Prices of private residential properties in Singapore clocked their seventh straight quarterly growth, rising five per cent in the fourth quarter of last year with the economic recovery, a buoyant Housing and Development Board (HDB) resale market and low interest rates.

For the whole of 2021, prices shot up 10.6 per cent – the biggest annual increase since a 17.6 per cent surge in 2010 – and outpaced the 2.2 per cent gain in 2020, according to data from the Urban Redevelopment Authority (URA) on January 28.

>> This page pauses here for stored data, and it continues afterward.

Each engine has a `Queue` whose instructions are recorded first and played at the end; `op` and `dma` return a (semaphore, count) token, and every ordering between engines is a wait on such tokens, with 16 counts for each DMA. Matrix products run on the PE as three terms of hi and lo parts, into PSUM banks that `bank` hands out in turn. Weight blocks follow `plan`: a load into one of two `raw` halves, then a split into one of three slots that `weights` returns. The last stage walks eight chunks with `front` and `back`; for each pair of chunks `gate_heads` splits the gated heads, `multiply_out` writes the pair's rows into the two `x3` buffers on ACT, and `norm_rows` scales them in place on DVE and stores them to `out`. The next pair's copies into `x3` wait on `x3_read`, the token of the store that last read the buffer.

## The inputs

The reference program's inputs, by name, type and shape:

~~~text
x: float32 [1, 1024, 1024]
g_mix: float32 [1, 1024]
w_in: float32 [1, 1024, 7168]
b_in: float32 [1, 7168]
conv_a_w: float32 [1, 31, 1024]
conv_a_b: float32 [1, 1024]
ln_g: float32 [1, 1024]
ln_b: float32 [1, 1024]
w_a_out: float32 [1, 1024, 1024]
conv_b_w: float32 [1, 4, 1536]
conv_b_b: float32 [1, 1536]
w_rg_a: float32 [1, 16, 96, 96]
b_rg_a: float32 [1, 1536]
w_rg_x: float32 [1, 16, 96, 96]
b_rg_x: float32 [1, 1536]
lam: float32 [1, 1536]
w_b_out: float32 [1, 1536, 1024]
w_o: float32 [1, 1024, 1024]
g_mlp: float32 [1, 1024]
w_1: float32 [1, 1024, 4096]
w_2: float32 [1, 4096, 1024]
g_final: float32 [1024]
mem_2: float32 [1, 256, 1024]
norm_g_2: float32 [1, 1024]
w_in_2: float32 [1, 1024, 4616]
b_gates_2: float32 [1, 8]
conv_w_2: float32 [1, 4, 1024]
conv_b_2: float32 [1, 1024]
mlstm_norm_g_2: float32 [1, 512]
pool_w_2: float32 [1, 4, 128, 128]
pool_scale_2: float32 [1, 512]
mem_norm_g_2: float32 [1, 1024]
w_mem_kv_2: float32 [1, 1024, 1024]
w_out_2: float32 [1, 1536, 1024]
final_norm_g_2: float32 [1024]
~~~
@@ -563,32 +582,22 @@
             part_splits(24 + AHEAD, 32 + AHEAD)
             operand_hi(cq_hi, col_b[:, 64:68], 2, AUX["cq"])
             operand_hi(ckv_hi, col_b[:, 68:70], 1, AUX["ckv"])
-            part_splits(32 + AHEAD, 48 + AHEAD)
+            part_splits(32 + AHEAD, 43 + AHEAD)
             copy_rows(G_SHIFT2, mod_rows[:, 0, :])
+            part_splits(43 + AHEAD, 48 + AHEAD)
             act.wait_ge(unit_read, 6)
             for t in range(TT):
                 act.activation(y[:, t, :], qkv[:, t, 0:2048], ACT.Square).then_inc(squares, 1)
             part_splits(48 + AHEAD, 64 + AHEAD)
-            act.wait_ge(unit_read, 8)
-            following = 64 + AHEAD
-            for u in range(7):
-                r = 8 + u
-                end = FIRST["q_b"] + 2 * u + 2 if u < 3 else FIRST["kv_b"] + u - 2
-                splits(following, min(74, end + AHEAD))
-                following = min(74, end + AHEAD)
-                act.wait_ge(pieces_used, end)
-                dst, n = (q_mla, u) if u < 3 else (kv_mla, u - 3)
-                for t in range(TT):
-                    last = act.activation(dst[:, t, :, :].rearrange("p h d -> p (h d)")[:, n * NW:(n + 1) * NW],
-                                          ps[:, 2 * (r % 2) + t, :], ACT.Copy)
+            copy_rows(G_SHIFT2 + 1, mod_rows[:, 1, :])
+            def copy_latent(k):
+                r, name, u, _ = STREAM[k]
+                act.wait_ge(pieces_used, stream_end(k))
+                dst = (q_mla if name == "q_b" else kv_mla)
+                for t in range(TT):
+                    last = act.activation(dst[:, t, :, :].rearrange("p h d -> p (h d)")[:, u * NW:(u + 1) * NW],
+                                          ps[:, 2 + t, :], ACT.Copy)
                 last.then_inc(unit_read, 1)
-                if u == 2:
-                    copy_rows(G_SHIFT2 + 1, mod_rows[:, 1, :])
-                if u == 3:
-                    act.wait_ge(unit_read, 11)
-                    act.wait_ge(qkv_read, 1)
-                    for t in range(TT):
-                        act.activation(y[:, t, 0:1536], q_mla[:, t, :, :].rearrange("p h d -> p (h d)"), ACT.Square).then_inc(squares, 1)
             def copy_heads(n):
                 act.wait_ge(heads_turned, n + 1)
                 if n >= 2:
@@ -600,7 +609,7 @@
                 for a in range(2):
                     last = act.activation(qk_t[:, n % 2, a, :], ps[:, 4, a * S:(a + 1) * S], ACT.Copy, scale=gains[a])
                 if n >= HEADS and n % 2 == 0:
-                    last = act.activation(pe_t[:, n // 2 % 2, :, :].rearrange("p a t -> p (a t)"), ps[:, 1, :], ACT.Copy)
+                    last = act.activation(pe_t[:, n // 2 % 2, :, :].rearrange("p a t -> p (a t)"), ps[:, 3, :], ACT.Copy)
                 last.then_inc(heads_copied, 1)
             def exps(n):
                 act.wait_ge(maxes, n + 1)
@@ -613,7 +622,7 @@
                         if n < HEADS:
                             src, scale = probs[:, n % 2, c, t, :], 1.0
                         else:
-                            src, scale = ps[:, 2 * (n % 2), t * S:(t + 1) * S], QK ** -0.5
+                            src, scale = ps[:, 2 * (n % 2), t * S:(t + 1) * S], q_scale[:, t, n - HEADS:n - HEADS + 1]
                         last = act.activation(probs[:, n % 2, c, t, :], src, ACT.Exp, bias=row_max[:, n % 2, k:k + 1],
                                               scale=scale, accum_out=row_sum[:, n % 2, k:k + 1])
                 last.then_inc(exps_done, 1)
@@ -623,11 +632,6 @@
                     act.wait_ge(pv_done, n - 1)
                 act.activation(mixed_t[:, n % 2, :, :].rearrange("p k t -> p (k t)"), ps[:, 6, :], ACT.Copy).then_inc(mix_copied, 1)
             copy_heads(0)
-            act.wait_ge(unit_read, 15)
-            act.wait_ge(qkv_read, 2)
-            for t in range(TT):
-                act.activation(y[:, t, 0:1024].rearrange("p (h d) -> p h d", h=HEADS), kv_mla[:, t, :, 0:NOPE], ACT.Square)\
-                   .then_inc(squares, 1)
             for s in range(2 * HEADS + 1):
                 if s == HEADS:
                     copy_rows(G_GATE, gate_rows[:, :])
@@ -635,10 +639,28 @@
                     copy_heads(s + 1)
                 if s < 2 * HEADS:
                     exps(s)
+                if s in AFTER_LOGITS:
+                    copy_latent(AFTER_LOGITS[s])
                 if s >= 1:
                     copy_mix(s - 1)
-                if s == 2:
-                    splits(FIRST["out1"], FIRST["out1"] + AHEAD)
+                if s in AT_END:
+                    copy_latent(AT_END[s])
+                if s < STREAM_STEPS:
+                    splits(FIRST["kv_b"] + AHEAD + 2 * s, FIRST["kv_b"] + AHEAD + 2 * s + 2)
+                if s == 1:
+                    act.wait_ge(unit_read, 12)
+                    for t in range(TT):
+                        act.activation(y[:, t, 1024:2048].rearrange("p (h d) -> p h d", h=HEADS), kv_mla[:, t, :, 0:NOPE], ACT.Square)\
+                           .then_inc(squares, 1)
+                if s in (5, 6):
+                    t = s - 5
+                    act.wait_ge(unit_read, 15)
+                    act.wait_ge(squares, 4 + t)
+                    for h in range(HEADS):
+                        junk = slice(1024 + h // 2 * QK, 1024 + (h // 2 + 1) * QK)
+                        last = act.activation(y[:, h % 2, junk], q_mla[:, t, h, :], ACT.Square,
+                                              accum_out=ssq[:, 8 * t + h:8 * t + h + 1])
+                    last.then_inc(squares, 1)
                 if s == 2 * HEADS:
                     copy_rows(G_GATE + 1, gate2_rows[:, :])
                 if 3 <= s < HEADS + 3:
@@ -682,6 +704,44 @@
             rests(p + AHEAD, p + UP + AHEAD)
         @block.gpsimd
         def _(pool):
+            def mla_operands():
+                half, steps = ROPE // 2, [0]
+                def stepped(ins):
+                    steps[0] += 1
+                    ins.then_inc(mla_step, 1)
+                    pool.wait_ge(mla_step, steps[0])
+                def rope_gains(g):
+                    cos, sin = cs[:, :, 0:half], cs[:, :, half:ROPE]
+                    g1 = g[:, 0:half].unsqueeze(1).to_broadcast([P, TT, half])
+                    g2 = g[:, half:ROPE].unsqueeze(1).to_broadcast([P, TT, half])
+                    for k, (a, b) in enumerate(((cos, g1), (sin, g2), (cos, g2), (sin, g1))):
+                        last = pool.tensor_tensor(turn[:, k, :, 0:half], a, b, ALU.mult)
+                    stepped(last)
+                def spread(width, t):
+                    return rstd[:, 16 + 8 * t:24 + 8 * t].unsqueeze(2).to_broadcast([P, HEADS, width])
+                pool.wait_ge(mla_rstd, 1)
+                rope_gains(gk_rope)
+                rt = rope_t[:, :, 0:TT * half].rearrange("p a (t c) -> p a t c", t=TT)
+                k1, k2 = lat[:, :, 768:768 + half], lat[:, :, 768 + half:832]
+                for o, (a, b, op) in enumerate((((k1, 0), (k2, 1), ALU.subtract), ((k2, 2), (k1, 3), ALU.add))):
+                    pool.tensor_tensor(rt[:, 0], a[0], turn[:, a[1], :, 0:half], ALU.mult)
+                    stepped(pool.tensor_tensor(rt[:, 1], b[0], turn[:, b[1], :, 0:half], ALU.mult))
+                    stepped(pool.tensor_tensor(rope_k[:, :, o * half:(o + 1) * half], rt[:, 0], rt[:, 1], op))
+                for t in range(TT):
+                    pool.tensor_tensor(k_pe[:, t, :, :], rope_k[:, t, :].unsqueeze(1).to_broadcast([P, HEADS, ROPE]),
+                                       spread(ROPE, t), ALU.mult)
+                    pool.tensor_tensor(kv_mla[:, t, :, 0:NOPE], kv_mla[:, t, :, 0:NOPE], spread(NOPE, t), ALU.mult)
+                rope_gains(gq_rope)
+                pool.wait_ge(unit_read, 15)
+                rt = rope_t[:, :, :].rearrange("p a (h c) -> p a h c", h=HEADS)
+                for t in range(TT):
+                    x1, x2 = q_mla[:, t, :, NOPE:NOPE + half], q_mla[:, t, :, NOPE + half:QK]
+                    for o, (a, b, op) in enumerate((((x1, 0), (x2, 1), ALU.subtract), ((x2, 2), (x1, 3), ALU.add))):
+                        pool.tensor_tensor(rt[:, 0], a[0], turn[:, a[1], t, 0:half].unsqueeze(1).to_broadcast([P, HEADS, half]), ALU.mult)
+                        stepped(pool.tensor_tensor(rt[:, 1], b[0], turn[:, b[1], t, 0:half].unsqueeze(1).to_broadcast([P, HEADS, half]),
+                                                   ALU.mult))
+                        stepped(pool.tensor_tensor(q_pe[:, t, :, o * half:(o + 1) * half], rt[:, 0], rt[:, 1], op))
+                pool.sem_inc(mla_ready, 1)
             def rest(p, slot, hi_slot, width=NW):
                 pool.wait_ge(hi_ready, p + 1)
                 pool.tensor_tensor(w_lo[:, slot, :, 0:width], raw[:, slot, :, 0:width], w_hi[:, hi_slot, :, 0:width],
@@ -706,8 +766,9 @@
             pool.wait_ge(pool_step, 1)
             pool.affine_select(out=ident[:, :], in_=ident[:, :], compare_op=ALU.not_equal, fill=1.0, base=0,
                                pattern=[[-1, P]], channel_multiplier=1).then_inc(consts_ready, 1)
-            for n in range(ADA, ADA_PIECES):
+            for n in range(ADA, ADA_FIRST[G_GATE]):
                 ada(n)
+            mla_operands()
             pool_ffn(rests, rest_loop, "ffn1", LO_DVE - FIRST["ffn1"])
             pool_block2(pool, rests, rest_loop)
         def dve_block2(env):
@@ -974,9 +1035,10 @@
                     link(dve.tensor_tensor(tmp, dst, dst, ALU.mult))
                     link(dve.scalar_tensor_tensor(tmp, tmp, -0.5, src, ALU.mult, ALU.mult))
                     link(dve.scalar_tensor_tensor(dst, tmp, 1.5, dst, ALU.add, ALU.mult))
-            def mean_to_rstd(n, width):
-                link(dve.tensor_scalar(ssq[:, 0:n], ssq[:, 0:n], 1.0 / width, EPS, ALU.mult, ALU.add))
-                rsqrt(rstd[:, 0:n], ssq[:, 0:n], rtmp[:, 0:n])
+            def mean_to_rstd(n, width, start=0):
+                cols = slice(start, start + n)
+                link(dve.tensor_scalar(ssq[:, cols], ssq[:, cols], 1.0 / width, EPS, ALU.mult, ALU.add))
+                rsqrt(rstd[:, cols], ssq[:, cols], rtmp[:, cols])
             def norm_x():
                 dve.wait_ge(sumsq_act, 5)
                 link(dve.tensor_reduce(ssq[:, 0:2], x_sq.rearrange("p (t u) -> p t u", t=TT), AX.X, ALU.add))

Before accelerating in the fourth quarter, private home prices grew 1.1 per cent in the third quarter, 0.8 per cent in the second quarter and 3.3 per cent in the first.

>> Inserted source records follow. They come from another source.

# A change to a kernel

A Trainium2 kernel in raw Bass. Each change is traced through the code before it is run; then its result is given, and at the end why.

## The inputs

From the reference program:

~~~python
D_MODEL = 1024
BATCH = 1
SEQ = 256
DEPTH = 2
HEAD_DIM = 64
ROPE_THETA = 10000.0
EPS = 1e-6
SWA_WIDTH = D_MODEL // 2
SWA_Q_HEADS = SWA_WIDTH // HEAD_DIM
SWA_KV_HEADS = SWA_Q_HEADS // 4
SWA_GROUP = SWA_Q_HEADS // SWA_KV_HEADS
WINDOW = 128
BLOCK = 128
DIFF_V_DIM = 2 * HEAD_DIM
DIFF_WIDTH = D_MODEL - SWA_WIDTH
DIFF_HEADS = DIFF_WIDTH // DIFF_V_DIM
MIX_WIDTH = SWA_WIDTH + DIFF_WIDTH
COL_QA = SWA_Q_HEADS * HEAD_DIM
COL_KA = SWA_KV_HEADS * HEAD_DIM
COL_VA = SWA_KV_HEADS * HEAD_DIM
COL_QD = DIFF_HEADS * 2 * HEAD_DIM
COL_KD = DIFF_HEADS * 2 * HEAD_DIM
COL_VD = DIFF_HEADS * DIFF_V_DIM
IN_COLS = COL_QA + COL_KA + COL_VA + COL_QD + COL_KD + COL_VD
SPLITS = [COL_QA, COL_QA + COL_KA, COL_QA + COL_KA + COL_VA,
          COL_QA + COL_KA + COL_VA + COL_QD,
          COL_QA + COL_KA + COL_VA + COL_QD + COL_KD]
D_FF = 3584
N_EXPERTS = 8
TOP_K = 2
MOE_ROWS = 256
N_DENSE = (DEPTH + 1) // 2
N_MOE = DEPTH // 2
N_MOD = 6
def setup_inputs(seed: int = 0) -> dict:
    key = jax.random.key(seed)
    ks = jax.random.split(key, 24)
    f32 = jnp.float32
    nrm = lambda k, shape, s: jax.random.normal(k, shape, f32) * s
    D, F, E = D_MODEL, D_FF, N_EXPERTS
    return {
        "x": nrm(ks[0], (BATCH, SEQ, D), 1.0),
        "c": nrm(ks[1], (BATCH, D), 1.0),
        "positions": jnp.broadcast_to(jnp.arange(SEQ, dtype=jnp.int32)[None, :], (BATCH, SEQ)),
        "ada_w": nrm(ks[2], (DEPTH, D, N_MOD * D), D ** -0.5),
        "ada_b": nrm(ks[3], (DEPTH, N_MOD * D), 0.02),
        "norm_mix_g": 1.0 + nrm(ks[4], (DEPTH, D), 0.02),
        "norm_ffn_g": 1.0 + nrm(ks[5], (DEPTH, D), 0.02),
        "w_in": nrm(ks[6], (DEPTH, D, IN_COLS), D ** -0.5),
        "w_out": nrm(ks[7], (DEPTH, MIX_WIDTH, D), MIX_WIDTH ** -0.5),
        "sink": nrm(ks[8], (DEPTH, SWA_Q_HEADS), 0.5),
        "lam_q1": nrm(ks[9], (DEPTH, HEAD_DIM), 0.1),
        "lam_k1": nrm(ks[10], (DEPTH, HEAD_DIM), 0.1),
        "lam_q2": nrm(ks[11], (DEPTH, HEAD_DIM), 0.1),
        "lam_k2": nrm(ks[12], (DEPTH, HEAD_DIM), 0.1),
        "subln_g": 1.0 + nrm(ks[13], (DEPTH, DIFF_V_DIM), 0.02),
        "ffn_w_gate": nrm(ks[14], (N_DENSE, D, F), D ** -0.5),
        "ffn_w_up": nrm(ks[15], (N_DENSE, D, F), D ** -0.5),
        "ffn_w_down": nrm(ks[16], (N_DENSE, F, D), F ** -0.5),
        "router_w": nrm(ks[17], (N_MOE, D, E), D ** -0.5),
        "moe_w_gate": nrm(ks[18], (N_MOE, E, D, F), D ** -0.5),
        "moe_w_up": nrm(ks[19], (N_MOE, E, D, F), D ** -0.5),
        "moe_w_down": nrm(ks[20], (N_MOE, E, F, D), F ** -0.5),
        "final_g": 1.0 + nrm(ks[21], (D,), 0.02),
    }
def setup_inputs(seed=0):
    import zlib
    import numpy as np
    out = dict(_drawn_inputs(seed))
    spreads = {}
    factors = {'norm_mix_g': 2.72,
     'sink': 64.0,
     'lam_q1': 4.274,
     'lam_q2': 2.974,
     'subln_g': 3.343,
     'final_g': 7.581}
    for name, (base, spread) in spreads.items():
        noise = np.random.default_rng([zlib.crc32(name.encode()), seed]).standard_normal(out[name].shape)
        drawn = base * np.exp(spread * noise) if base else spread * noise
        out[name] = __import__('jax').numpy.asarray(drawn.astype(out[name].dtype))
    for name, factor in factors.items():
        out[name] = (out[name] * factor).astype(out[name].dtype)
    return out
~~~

But a surprise round of cooling measures announced on December 16 has dampened any prospects of a continued stellar price run this year. Instead, prices are expected to grow by one-to-four per cent, underpinned by record-low unsold inventory and a limited pipeline of new launches, analysts say.

Wong Xian Yang, head of research at Cushman & Wakefield, said: “Singapore’s fundamentals remain sound with GDP [gross domestic product] growth expected at three per cent to five per cent in 2022 and a tightening labour market. Local demand remains strong, as evidenced by landed housing project Belgravia Ace selling 72 per cent of units during its launch [in January].”

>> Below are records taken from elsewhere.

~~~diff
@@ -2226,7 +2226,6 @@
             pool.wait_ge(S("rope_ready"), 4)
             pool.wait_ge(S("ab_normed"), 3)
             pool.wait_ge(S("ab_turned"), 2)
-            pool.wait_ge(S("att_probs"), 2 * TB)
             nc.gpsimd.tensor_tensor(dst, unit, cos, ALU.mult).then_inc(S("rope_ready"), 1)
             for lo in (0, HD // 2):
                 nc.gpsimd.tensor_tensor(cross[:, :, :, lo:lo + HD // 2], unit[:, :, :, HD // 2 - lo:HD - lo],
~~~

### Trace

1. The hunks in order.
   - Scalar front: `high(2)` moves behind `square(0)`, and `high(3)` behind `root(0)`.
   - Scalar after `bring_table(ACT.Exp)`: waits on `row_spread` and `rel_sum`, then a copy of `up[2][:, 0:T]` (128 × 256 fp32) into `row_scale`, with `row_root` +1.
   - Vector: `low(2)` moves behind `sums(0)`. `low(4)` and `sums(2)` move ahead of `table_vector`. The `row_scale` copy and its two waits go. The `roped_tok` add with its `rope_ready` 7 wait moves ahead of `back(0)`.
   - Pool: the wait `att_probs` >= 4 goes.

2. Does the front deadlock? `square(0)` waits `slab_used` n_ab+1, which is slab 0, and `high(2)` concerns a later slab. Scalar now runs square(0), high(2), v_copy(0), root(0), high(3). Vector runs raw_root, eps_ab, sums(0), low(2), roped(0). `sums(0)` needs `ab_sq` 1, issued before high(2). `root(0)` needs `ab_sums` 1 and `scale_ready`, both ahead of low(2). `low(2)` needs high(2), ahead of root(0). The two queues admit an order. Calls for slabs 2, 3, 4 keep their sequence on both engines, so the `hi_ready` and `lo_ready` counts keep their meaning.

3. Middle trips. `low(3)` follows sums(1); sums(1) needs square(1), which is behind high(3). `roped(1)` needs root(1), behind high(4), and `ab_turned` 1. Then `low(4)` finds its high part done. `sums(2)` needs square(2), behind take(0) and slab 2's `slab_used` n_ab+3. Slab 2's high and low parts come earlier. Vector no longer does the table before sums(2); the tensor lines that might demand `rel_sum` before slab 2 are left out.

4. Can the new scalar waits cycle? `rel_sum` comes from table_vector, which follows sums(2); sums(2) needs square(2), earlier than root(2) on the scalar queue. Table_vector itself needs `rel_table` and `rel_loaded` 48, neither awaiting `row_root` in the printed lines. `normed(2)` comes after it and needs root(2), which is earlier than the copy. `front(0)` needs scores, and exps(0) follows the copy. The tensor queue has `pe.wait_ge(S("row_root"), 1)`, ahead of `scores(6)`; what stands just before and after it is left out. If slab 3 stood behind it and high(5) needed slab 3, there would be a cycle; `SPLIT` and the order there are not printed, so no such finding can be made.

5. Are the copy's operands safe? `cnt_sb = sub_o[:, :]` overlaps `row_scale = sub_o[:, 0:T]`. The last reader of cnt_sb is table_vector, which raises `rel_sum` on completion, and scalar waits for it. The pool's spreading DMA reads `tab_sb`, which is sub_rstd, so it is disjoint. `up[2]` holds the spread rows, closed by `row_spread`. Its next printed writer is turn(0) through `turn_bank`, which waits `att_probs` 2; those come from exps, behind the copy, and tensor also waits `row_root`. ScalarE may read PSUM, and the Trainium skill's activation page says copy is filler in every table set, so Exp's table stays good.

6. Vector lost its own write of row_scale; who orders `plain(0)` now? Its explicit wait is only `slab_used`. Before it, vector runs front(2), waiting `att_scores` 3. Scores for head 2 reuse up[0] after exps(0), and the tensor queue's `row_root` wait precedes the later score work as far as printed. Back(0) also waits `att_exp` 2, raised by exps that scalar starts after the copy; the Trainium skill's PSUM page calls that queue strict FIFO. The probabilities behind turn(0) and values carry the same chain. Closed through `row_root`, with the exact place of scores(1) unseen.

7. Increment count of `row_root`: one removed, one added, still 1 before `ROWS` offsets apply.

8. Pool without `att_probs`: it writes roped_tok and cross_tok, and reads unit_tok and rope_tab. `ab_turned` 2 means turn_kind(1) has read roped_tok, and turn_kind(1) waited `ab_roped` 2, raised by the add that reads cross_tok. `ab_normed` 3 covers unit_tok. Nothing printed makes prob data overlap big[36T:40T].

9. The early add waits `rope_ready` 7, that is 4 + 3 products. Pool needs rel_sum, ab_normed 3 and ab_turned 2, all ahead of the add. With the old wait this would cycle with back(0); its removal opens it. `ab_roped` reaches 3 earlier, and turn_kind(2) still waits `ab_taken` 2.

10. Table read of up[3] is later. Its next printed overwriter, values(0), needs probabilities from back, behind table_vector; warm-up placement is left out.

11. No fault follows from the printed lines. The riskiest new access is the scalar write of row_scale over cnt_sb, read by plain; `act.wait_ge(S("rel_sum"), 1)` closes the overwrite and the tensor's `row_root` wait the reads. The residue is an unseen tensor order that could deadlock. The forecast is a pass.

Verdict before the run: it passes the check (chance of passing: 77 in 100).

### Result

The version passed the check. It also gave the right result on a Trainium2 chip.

However, the new property curbs and more people taking year-end breaks overseas because of additional vaccinated travel lanes have taken their toll on transaction volumes in the fourth quarter.

Sales of new non-landed homes, excluding executive condominiums, dropped nearly 15 per cent in the fourth quarter of last year to 3,018 units, from 3,550 units in the third quarter, but are up nearly 16 per cent from a year ago.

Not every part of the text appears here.